Maybe that’s what shaped her opinion of my hair. Maybe because she had thin, stick straight hair she didn’t know what to do with mine.

Maybe it was the beauty standards of the time.

Whatever the reasoning, the message was clear.

Curls are bad.

Curls are ugly.

Curls must be contained. And so, I have spent a good portion of my life doing just that. Blow drying, flat ironing, keratin treatments, ponytails, head bands, and when all else failed, putting on a hat.

And then came this last year, with its permission to question so many of our choices.

As Husband and I are spending time in our new house on the coast, I can see summer’s humidity coming around the corner like a freight train.

Humidity is a person of texture’s kryptonite.

Sometime a few months ago I decided, “Not this year. Not doing it again.”

It was time to free the curls. My sister helped me find a stylist who specialize­s in curly hair.

Apparently, this is a thing. I had to book an appointmen­t three months in advance just to get in.

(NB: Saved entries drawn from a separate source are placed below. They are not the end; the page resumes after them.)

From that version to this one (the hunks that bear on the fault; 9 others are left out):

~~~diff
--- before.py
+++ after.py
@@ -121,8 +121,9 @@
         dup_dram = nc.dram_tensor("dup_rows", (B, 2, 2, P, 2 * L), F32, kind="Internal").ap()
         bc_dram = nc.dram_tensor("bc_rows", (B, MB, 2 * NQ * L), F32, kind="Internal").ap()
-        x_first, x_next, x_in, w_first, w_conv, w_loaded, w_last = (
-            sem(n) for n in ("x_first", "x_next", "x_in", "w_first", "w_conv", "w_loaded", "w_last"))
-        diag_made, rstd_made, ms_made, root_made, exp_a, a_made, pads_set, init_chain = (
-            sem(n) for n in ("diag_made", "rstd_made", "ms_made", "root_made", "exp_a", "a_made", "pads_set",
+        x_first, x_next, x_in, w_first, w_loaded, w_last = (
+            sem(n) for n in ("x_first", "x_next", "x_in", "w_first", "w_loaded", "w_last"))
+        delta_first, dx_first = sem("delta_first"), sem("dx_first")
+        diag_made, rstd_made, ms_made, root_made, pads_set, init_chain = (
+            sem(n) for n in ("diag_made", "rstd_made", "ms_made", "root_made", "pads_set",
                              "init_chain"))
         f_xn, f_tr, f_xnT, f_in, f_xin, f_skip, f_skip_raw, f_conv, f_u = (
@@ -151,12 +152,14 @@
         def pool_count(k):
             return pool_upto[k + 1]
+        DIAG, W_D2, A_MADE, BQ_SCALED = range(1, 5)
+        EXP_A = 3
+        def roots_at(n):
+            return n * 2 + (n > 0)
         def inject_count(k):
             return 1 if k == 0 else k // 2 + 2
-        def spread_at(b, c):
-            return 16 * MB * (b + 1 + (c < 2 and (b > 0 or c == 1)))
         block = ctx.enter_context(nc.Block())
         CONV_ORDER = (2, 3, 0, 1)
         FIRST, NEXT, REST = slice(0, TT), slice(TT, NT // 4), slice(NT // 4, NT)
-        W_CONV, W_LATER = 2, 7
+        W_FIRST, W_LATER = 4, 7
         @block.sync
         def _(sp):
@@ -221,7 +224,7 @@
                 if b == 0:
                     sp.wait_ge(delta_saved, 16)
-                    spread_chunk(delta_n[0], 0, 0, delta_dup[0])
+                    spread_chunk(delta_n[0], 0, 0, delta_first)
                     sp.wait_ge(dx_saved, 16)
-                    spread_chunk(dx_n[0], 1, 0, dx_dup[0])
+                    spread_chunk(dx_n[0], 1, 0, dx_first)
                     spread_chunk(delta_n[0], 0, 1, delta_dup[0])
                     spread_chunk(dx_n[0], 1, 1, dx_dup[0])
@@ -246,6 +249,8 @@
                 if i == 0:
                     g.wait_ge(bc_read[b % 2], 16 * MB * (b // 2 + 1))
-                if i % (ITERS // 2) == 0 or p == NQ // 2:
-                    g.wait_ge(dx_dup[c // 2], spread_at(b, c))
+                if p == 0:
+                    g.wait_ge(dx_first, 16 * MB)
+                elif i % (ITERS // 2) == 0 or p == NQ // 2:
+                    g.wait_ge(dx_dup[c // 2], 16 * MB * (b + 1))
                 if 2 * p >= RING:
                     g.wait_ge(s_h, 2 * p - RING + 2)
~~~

Which is how I found myself sitting in this woman’s chair. Her fingers running through my hair, oohing and aahing, “Your curls are incredible! They are beautiful.”

This explains the tears.

Then, and now, as I write this.

Perhaps you understand, Dear Reader? Even beyond the battle to contain big hair.

You, too, received the messaging from your earliest days. About your hair.

About your body type.

About your personalit­y.

You are not like the rest of us, so you’re going to have to change you.

To be like us.

Even though my mother died over five years ago, this big bold move isn’t judgement free.

One daughter loves the curls. The other one hates the look.

And the big judge, Husband, hasn’t seen them yet. He’s down at the other house.

My best bet — this won’t be his favorite look.

I’m hoping beyond the wild poof, he will see me.

The wife he loves.

Just curlier.

And now, free.

Daryn Kagan is the author of the book “Hope Possible: A Network News Anchor’s Thoughts On Losing Her Job, Finding Love, A New Career, And My Dog, Always My Dog.” Email her at Daryn@ darynkagan.com.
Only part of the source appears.